OK guess we can live with it, I think you already mentioned there's plan for
future cleanups in this area :)

>> 
>> > +		     ((vma->vm_flags & ~VM_SOFTDIRTY) == flags)){
>> > +			mas->index = vma->vm_start;
>> > +
>> > +			vma_adjust_trans_huge(vma, addr, addr + len, 0);
>> > +			if (vma->anon_vma) {
>> > +				anon_vma_lock_write(vma->anon_vma);
>> > +				anon_vma_interval_tree_pre_update_vma(vma);
>> > +			}
>> > +			vma->vm_end = addr + len;
>> > +			vma->vm_flags |= VM_SOFTDIRTY;
>> > +			if (mas_store_gfp(mas, vma, GFP_KERNEL))
>> > +				goto mas_mod_fail;
>> > +
>> > +			if (vma->anon_vma) {
>> > +				anon_vma_interval_tree_post_update_vma(vma);
>> > +				anon_vma_unlock_write(vma->anon_vma);
>> > +			}
>> > +			khugepaged_enter_vma_merge(vma, flags);
>> > +			goto out;
>> > +		}
>> > +		prev = vma;
>> >  	}
>> > +	mas->index = addr;
>> > +	mas_walk(mas);
>> > +
>> > +	/* create a vma struct for an anonymous mapping */
>> > +	vma = vm_area_alloc(mm);
>> > +	if (!vma)
>> > +		goto vma_alloc_fail;
>> >  
>> >  	vma_set_anonymous(vma);
>> >  	vma->vm_start = addr;
>> >  	vma->vm_end = addr + len;
>> > -	vma->vm_pgoff = pgoff;
>> > +	vma->vm_pgoff = addr >> PAGE_SHIFT;
>> >  	vma->vm_flags = flags;
>> >  	vma->vm_page_prot = vm_get_page_prot(flags);
>> > -	vma_link(mm, vma, prev);
>> > +	if (vma_mas_store(vma, mas))
>> > +		goto mas_store_fail;
>> > +
>> > +	if (!prev)
>> > +		prev = mas_prev(mas, 0);
>> > +
>> > +	__vma_link_list(mm, vma, prev);
>> > +	mm->map_count++;
>> >  out:
>> >  	perf_event_mmap(vma);
>> >  	mm->total_vm += len >> PAGE_SHIFT;
>> > @@ -2785,15 +2924,31 @@ static int do_brk_flags(unsigned long addr, unsigned long len,
>> >  	vma->vm_flags |= VM_SOFTDIRTY;
>> >  	validate_mm_mt(mm);
>> >  	return 0;
>> > +
>> > +mas_store_fail:
>> > +	vm_area_free(vma);
>> > +vma_alloc_fail:
>> > +	vm_unacct_memory(len >> PAGE_SHIFT);
>> > +	return -ENOMEM;
>> > +
>> > +mas_mod_fail:
>> > +	vma->vm_end = addr;
>> > +	if (vma->anon_vma) {
>> > +		anon_vma_interval_tree_post_update_vma(vma);
>> > +		anon_vma_unlock_write(vma->anon_vma);
>> > +	}
>> > +	return -ENOMEM;
>> > +
>> >  }
>> >  
>> >  int vm_brk_flags(unsigned long addr, unsigned long request, unsigned long flags)
>> >  {
>> >  	struct mm_struct *mm = current->mm;
>> > +	struct vm_area_struct *vma = NULL;
>> >  	unsigned long len;
>> >  	int ret;
>> >  	bool populate;
>> > -	LIST_HEAD(uf);
>> > +	MA_STATE(mas, &mm->mm_mt, addr, addr);
>> >  
>> >  	len = PAGE_ALIGN(request);
>> >  	if (len < request)
>> > @@ -2804,10 +2959,11 @@ int vm_brk_flags(unsigned long addr, unsigned long request, unsigned long flags)
>> >  	if (mmap_write_lock_killable(mm))
>> >  		return -EINTR;
>> >  
>> > -	ret = do_brk_flags(addr, len, flags, &uf);
>> > +	// This vma left intentionally blank.
>> 
>> This comment using unintentionally bad syntax (// vs /* */)
> 
> Ha!  Thanks!
> 
>> 
>> Also if we leave it blank it means this path won't ever expand an existing
>> vma, while previously it could succeed the vma_merge, no?

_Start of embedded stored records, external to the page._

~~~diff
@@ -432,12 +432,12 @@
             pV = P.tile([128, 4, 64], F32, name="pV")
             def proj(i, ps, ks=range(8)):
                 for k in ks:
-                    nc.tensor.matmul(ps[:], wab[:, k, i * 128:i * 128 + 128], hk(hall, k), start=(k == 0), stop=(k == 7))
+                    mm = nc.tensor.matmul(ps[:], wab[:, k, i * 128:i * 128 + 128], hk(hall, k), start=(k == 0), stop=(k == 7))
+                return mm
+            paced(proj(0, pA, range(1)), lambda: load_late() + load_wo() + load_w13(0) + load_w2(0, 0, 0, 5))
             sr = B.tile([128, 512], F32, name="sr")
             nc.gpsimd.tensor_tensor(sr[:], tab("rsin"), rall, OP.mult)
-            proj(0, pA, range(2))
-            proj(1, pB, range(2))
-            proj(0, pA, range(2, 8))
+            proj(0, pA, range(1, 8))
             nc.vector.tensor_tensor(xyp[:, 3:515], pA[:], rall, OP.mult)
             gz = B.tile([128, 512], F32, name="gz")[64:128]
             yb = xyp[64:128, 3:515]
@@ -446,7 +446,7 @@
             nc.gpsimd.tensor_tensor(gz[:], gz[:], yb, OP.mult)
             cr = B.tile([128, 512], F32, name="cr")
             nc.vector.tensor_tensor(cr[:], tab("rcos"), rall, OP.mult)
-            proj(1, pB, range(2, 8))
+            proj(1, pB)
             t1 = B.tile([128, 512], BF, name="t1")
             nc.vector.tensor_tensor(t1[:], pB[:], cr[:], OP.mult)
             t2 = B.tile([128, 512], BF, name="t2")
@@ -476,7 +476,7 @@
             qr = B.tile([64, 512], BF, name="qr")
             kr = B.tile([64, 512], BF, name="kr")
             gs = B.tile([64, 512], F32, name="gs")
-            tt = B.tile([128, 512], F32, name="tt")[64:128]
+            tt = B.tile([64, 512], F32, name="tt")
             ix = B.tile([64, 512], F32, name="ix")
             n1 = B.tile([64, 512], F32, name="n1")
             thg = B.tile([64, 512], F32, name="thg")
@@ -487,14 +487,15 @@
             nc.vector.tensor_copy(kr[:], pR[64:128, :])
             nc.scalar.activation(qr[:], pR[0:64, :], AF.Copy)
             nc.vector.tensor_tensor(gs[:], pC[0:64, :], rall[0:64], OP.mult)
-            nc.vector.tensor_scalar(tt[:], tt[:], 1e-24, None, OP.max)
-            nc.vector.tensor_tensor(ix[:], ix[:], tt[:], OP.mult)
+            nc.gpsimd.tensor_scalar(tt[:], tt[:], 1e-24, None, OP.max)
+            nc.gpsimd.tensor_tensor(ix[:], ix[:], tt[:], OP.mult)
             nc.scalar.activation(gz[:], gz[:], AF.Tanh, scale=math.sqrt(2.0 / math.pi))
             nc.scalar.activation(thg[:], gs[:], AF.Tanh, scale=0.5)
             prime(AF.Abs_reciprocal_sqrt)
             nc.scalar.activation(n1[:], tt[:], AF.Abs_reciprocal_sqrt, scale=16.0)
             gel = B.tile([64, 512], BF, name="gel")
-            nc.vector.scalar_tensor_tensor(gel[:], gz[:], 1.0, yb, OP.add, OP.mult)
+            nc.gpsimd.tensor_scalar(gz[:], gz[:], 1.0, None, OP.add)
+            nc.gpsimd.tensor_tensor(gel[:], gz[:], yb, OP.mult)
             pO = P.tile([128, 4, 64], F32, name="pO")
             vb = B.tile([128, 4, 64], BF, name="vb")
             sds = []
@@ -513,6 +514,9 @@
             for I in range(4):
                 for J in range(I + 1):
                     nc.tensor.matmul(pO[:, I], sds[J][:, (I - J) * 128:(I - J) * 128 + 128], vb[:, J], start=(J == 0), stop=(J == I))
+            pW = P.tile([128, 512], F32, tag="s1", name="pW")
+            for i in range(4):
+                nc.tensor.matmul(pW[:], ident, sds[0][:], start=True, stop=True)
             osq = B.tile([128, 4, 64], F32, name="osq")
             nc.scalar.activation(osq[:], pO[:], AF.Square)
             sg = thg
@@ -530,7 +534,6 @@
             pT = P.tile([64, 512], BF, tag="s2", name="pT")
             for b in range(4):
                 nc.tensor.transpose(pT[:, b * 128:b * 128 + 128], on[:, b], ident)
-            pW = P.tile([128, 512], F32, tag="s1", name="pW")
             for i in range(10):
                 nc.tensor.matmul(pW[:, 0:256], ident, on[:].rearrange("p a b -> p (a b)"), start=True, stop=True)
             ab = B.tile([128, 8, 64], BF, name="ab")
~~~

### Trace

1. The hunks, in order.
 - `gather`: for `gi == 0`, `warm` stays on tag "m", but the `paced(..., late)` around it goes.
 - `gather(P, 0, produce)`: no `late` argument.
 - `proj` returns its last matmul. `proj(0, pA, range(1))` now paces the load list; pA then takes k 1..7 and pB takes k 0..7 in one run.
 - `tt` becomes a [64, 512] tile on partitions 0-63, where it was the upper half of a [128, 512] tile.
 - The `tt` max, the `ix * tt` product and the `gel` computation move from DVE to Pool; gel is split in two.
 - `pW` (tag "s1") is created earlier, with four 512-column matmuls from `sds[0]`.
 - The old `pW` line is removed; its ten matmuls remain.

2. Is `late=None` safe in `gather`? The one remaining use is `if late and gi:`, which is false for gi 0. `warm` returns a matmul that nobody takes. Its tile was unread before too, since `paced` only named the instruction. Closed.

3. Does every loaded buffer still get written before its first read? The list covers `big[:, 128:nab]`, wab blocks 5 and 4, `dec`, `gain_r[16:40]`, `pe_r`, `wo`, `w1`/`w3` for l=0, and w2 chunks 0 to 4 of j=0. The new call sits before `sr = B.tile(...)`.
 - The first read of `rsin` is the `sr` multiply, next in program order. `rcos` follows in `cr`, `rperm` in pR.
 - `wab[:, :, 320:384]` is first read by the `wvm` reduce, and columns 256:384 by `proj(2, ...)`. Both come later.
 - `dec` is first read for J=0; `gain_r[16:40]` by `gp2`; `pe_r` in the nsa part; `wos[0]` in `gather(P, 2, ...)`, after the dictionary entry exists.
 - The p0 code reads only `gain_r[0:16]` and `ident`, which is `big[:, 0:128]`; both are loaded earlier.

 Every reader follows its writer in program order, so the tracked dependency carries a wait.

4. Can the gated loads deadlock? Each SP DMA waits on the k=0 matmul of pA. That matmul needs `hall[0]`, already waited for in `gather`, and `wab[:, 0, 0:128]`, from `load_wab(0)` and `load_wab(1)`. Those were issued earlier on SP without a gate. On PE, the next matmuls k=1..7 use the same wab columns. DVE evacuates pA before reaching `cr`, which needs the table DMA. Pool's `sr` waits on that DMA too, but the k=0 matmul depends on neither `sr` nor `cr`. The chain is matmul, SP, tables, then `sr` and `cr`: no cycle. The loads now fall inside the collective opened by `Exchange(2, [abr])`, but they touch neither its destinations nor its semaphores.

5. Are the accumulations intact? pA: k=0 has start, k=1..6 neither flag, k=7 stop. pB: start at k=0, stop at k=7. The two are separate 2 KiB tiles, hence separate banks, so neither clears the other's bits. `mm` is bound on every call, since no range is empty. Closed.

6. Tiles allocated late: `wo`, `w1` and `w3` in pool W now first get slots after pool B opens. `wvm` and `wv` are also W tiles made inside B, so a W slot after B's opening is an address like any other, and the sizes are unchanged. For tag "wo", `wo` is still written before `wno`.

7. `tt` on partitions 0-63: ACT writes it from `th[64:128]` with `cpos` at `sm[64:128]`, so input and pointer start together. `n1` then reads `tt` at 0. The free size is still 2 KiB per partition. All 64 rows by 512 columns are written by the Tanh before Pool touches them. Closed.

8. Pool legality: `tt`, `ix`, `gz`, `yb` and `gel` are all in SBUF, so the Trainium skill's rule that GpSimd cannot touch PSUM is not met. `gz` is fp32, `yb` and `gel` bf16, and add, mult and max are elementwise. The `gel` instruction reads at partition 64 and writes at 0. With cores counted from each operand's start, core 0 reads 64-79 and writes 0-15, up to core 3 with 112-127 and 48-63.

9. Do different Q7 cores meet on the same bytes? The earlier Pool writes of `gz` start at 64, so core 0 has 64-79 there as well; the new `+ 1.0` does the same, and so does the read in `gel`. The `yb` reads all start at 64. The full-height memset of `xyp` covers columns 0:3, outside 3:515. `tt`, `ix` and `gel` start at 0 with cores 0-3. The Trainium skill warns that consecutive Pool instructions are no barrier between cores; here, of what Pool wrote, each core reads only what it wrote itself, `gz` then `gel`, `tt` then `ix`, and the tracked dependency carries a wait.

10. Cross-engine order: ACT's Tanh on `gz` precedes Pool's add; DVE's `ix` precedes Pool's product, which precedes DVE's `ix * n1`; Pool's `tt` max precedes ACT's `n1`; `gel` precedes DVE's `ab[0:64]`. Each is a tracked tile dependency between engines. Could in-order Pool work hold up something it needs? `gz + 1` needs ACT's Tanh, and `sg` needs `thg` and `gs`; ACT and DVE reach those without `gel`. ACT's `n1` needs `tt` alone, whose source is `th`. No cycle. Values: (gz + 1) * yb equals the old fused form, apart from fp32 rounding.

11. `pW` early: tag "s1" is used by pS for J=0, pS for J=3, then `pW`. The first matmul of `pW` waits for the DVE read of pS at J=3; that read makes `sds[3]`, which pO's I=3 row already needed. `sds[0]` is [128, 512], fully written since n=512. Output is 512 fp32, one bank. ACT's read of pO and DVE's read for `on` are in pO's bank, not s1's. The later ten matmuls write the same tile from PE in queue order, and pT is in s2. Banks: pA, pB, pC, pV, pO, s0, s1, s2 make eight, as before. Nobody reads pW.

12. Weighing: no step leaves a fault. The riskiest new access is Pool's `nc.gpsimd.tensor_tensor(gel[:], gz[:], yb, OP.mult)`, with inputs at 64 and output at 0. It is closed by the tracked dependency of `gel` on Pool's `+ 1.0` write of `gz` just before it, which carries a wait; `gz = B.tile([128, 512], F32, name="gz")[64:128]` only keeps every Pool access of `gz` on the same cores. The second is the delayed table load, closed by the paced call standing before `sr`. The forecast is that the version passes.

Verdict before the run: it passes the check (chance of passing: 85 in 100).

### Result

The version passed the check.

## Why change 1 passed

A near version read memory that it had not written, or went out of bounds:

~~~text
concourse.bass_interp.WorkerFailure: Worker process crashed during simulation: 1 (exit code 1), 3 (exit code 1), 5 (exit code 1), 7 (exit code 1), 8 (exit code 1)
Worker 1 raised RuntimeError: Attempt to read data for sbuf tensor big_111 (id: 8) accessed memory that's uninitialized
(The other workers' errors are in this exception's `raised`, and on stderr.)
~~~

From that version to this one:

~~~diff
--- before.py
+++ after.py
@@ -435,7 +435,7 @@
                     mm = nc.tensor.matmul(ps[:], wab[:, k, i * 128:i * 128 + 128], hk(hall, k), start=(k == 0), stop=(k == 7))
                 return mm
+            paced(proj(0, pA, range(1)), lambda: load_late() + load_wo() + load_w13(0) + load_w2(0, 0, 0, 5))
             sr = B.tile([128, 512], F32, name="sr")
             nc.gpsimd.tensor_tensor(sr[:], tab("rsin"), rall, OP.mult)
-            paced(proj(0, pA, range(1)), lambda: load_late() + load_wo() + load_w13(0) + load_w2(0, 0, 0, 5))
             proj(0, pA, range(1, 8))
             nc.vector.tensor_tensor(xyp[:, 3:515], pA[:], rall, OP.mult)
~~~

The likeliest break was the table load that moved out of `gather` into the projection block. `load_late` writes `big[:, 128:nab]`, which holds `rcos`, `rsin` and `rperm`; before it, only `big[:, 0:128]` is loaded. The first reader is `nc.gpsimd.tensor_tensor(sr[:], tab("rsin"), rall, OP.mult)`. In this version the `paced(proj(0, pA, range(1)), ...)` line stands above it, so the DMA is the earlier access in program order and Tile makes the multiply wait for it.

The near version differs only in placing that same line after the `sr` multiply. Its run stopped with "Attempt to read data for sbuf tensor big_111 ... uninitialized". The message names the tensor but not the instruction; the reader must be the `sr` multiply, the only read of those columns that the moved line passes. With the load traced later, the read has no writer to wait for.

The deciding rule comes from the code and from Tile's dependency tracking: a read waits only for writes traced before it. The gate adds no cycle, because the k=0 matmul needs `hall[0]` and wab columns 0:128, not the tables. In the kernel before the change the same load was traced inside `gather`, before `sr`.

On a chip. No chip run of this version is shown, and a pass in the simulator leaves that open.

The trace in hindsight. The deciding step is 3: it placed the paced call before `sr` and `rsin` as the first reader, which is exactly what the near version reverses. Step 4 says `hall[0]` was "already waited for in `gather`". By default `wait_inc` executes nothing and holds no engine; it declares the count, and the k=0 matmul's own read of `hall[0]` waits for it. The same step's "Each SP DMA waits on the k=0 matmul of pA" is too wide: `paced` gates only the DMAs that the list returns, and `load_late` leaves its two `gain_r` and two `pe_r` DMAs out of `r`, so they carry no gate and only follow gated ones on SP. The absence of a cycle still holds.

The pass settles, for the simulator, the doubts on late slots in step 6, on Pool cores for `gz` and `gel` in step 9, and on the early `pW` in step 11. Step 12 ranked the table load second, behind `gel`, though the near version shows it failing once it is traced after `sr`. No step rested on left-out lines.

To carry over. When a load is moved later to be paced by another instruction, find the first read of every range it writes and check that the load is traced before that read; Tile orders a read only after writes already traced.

Or all callers of
>> vm_brk_flags() in a scenario where there's no expand anyway? Maybe just have
>> a more verbose comment...
> 
> Is it possible that other code paths lead to a vma merge?  From what I
> can tell the other entry points are for the BSS or after loading a
> binary anyways.  I guess the next vma could be anon and have matching
> flags, but I think they will all have a vma->vm_file.  In fact, if I
> change the do_brk_flags() to check !vma->vm_file and pass through the
> vma in the case of vma->vm_end == addr, then it works - but there are no
> merging from this code path that I can see on boot.  If you think this
> is necessary, I can add it in, but I don't think it's needed.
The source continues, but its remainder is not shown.